Cause here’s the thing.  Society is causing global climate change.  The earth is millions of years old.  Dinosaurs and homo sapiens did not exist at the same time.  We can point to these things and show definitive proof that they are true.  Just because your religion may teach you something different does not make it true, and it is unfair to try to impose your belief system on everyone else, or to expect that we have to show respect for things that are patently untrue simply because you have a belief.  I will refer you to the above.  Believing something scientifically to be true in the face of all provable evidence to the contrary is a sign of mental illness.  It is called a delusion, and here in the real world, where I try very hard to reside, that is a mental health problem that for me, calls into question your ability to use reason in every other area of your life.  It is a disqualifying factor in a leader, because if you make things up and then believe them, you are not dealing with reality, you are Nero fiddling while Rome burns, you are an Emperor without clothing, you are a deranged mental patient with delusions of grandeur.  You are not a billionaire because you say you are, you are a billionaire because you can prove that your net worth is over a billion dollars.  If you cannot definitively, factually, and concretely prove that you are worth a billion dollars, then YOU ARE NOT A BILLIONAIRE.  You do not have “tremendous respect for women” when your actions clearly show that you do not, just by saying “I have tremendous respect for women.”

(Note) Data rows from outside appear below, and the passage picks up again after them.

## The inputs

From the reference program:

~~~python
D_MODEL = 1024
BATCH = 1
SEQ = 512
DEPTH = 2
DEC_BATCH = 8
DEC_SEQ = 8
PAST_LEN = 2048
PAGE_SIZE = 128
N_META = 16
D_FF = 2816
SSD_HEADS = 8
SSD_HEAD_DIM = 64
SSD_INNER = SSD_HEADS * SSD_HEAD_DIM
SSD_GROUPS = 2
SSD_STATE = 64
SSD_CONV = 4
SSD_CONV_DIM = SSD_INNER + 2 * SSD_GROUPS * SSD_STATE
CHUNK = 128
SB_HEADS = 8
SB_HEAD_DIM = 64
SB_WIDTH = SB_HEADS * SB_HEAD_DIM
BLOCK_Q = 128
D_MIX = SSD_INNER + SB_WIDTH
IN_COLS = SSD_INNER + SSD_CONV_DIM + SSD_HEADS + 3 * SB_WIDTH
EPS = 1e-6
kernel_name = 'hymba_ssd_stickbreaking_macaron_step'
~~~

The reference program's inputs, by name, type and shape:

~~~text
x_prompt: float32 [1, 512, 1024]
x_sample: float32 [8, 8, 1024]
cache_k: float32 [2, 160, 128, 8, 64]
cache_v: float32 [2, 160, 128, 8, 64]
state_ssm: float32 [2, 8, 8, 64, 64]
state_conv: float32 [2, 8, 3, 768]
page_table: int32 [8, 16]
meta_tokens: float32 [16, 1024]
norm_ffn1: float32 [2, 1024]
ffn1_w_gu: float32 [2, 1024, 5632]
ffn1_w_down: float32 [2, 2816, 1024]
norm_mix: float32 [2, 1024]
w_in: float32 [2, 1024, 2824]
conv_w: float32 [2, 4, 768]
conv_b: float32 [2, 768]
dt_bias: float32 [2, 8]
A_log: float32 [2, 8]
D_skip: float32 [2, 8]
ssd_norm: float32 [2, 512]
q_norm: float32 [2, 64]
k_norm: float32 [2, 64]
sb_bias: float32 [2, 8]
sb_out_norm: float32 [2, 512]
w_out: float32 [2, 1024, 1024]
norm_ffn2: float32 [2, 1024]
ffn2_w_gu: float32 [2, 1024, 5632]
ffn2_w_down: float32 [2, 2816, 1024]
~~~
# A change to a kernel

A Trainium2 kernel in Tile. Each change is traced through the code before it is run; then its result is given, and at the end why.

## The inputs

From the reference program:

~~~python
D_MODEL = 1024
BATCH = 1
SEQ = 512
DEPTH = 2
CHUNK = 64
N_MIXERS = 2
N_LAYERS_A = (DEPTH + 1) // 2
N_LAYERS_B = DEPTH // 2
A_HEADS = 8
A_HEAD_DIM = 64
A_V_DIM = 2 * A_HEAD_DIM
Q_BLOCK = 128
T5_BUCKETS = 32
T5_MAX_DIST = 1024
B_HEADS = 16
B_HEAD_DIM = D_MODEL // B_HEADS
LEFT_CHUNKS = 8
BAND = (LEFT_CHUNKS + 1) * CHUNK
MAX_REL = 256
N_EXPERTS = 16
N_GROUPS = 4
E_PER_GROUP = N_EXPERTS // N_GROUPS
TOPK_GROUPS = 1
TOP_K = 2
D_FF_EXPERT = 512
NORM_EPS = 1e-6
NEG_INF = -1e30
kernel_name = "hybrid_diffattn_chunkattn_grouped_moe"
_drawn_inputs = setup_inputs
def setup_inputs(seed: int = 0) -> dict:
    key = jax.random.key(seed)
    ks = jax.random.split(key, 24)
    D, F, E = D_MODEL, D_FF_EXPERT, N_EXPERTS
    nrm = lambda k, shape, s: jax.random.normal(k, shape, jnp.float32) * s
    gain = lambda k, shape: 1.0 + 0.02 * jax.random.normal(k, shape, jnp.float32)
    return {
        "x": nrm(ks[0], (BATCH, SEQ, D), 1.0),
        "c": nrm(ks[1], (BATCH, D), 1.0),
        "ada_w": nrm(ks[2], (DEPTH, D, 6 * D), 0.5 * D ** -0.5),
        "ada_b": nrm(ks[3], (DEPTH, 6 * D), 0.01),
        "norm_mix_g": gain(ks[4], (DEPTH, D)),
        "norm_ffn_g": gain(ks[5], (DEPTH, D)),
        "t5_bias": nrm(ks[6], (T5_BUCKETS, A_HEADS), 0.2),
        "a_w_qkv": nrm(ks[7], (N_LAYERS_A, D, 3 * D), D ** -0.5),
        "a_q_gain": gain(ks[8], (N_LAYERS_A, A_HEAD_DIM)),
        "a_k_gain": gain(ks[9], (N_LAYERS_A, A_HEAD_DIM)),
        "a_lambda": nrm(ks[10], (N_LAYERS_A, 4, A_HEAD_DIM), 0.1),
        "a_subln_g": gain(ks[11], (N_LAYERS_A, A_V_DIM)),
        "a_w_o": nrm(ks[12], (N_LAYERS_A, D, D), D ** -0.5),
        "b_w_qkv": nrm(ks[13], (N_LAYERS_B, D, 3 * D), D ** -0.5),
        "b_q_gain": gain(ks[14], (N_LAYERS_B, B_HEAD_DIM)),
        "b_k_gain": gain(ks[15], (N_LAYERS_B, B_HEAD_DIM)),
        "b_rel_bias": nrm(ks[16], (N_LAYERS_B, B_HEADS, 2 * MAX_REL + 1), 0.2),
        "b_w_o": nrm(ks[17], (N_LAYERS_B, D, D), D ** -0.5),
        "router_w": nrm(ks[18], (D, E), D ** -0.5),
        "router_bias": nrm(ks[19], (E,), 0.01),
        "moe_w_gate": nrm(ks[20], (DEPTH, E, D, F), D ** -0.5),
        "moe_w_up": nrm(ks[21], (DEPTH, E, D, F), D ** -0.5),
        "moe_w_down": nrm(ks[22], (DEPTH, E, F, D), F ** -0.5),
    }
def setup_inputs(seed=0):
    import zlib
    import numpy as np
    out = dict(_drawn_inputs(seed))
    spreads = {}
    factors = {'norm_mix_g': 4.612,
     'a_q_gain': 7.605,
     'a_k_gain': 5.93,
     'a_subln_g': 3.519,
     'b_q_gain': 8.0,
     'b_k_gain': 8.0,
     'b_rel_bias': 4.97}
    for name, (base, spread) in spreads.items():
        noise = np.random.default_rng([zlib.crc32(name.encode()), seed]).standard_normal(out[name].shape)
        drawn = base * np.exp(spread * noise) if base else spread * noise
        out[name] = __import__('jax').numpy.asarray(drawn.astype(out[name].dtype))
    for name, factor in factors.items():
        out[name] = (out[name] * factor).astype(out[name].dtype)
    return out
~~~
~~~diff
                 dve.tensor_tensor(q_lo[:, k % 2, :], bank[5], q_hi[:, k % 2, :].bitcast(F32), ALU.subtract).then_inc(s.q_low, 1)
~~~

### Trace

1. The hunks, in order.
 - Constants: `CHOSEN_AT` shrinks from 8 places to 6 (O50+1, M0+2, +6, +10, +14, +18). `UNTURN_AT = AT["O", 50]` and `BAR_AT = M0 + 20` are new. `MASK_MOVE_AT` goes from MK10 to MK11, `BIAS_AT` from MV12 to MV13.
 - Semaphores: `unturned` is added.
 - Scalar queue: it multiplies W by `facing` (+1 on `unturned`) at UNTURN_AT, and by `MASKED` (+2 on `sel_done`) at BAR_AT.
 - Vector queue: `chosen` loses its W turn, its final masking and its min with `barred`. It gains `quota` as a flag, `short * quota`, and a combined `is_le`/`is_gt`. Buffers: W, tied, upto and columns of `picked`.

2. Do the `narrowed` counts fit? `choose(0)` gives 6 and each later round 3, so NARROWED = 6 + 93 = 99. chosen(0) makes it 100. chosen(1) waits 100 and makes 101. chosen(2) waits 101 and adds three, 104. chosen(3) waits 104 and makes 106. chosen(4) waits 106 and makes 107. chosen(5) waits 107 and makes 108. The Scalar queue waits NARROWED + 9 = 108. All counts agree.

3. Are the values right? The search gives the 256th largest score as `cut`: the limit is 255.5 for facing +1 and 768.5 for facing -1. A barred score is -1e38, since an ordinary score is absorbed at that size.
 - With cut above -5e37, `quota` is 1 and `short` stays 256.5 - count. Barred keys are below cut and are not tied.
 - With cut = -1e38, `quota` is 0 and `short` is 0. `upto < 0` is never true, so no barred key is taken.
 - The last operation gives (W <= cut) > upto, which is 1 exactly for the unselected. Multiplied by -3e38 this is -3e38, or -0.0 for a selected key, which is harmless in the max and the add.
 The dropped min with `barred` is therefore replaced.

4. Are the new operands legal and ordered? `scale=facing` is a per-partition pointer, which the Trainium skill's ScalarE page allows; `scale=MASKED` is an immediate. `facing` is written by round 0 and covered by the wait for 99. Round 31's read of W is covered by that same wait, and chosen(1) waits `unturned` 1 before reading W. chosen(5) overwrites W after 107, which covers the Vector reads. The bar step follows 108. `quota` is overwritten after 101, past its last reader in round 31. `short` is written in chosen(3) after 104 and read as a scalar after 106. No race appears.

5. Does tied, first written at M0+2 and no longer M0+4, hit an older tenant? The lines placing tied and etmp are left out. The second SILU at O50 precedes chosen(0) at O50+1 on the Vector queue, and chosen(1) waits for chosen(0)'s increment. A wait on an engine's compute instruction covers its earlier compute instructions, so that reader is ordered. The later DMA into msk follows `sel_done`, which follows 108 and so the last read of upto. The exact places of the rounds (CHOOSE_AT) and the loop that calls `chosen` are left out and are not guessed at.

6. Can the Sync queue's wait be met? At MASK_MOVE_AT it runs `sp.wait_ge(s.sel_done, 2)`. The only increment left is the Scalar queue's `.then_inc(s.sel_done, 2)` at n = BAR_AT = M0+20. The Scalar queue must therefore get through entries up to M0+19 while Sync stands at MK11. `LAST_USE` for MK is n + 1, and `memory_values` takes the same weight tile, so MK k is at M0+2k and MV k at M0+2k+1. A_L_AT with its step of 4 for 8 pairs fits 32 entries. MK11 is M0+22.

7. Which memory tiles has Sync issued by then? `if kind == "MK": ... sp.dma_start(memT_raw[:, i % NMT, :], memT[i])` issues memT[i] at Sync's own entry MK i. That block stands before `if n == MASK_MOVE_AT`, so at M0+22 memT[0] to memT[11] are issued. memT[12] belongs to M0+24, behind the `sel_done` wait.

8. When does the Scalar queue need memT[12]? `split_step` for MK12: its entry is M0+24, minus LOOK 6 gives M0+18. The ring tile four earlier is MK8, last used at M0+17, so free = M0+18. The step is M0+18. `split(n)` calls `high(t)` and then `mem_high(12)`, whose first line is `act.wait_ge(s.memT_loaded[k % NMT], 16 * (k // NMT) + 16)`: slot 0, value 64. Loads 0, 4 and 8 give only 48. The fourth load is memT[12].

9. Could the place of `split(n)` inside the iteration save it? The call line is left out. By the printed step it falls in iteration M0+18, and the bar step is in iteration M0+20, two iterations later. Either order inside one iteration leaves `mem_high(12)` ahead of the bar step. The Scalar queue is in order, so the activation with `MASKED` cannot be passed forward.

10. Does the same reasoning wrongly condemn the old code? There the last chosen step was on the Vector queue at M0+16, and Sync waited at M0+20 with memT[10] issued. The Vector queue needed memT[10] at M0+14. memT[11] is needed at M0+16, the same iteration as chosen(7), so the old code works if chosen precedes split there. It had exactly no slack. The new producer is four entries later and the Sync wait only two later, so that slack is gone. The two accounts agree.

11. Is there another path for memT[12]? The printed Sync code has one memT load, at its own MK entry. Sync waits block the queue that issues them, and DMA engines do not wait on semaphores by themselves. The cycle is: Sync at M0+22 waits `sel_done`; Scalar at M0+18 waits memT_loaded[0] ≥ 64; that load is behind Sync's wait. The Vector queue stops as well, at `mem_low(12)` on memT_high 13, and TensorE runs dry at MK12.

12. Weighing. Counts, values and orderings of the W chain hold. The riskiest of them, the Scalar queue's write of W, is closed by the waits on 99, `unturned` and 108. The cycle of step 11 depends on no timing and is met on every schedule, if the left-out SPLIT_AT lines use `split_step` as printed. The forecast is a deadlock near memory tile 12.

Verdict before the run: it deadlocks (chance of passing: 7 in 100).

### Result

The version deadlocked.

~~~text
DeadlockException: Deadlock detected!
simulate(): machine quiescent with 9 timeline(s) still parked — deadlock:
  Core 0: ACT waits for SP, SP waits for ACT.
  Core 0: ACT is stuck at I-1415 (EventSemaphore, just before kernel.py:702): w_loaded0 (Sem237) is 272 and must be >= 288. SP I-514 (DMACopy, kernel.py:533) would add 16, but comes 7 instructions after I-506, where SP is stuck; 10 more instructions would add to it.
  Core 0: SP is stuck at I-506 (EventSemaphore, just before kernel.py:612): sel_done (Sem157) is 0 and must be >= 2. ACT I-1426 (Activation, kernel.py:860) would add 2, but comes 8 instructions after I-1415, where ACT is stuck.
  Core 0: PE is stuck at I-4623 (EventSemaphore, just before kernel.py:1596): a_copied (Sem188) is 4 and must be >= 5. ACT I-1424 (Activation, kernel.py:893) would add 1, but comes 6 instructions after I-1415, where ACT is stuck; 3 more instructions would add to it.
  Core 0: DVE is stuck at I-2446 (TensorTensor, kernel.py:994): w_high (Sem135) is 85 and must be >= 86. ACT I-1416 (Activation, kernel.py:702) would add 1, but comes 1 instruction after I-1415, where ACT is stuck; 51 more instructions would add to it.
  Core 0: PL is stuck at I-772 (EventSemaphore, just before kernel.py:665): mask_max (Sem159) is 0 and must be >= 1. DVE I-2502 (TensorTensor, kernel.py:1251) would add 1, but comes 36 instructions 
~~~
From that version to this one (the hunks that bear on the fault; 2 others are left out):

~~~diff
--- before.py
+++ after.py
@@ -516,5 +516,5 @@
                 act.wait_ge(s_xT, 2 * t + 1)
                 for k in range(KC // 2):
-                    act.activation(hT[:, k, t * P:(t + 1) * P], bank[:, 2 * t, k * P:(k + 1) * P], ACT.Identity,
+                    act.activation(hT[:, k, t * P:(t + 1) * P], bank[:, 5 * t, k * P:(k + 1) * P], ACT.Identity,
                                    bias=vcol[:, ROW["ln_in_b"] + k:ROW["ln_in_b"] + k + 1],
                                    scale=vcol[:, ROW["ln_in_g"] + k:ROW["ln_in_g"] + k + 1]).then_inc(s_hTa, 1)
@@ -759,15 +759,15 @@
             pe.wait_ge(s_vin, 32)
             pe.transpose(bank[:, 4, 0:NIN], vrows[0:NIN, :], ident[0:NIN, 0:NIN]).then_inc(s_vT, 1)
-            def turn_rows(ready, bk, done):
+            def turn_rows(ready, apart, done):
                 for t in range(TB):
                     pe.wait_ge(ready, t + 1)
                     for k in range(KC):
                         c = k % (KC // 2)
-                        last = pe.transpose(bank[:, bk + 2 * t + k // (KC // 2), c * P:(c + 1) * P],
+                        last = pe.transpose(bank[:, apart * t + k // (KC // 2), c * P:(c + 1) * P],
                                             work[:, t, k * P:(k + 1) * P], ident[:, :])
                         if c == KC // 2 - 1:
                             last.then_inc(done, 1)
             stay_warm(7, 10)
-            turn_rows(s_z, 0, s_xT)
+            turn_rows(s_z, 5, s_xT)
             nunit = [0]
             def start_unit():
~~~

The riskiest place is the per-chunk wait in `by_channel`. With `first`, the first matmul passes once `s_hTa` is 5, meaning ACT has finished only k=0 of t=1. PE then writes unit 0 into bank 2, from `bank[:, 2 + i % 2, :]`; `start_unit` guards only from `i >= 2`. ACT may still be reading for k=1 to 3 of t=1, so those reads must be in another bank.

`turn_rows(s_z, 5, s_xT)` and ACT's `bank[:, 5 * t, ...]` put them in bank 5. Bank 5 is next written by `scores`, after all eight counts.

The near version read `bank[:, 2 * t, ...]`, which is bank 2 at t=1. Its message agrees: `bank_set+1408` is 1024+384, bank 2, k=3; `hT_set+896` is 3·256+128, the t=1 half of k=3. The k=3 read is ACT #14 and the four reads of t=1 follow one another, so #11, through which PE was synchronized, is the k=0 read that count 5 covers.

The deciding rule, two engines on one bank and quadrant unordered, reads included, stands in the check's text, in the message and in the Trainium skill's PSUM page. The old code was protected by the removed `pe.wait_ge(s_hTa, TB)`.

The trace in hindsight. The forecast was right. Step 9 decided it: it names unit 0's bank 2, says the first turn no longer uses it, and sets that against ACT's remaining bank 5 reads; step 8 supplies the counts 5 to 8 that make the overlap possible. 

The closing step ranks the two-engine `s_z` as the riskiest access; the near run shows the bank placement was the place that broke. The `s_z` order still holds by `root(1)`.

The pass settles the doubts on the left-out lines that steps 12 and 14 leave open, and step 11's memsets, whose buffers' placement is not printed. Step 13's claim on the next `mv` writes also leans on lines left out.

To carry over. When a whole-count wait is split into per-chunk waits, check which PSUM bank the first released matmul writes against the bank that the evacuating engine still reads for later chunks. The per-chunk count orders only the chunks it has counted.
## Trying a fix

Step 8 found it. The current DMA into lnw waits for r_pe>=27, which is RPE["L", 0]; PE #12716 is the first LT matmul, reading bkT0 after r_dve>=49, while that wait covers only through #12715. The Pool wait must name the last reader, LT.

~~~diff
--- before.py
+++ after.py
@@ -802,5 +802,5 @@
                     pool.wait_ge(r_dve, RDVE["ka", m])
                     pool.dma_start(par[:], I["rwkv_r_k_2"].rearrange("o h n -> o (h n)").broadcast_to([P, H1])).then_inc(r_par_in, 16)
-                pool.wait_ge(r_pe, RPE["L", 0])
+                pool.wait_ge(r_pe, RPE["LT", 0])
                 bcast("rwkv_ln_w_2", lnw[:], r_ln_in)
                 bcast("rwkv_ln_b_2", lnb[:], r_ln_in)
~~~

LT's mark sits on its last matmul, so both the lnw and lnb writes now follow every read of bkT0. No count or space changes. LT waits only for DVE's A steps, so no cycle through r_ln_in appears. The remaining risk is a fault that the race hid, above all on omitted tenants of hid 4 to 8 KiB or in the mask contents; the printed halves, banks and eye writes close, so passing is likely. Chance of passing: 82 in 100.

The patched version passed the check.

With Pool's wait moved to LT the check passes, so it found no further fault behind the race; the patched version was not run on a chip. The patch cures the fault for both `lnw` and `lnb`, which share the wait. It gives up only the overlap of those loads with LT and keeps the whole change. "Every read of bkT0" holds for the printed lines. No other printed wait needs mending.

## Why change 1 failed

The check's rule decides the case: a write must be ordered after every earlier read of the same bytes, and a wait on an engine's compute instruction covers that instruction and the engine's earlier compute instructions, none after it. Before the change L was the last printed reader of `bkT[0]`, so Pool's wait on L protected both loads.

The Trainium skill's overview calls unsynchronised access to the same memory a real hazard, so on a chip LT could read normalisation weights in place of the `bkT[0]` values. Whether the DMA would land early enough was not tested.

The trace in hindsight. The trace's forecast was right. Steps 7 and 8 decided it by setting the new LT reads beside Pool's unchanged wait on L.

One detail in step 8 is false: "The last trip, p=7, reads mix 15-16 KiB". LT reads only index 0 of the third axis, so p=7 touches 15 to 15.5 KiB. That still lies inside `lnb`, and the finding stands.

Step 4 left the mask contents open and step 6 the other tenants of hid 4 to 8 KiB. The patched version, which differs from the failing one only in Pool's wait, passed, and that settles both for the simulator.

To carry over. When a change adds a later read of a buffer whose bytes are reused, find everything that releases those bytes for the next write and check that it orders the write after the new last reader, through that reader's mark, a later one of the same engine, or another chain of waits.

If a poll says that you are behind in the national vote, this does not mean you are winning.  THIS MEANS YOU ARE BEHIND.  NOT WINNING.

I have twice engaged in a discussion thread on Facebook, where the other person was being rude, disrespectful and lying about something in the news or in a story.  Both times, the pushback was offended, rude, and along the lines of how-dare-i-sully-their-belief-system-with-actual-facts.  Cognitive dissonance.  Both times, because I try to be a rational, thoughtful, and logical person, I had to step back and evaluate my own words, and both times I chose to step away, not because I was weak, but because I will not engage in a battle of wits with an unarmed opponent.  That way does lie madness. 

I deal with cognitive dissonance every day with my clients, because it is my job to identify the reasons someone keeps having the same experiences over and over, and keeps making the same mistakes over and over, and then help that person realize for themselves what is keeping them from achieving their success in life, how they cannot hold both the belief that they are a victim of a sexual assault, and that they are therefore responsible for that assault.  They cannot believe that they were powerless to control their father beating them, and that they were responsible for being beaten.  You cannot believe that your candidate is innocent of sexual battery WHEN HE BRAGS ABOUT DOING IT, and his victims come forward to say that he did to them EXACTLY WHAT HE BRAGGED ABOUT DOING.

There are lots of good ways to deal with cognitive dissonance on the individual level in therapy.  But the only way to deal with it on the national scale is for all of us who know better to speak up.  I think the catalyst for this diary was Jeffrey Lord on CNN last night saying in that smarmy, self-important way of his that he doesn’t see Hillary signs in Florida.  Well, Jeffrey, here’s why.  My signs have been stolen from my front yard twice.  My car magnets have been stolen.  Twice.  My car has been vandalized, causing my husband to ask me to remove my signs from the back window (my response to the people stealing my magnets was to tape them inside my back window.)  Finally, when I asked the local democratic office why there weren’t more Hillary signs, they told me that every time they put them up, they are gone by the next morning, and they get phone calls and emails showing them being burned in somebody’s back yard.  So it’s not because there isn’t any support, it’s because every time we show our support, that happens.  So the lack of signs is not a lack of support, its self-protection.  The cognitive dissonance is, if you truly believed you were right, that your candidate was strong, there would be no need to deny the other side has any support.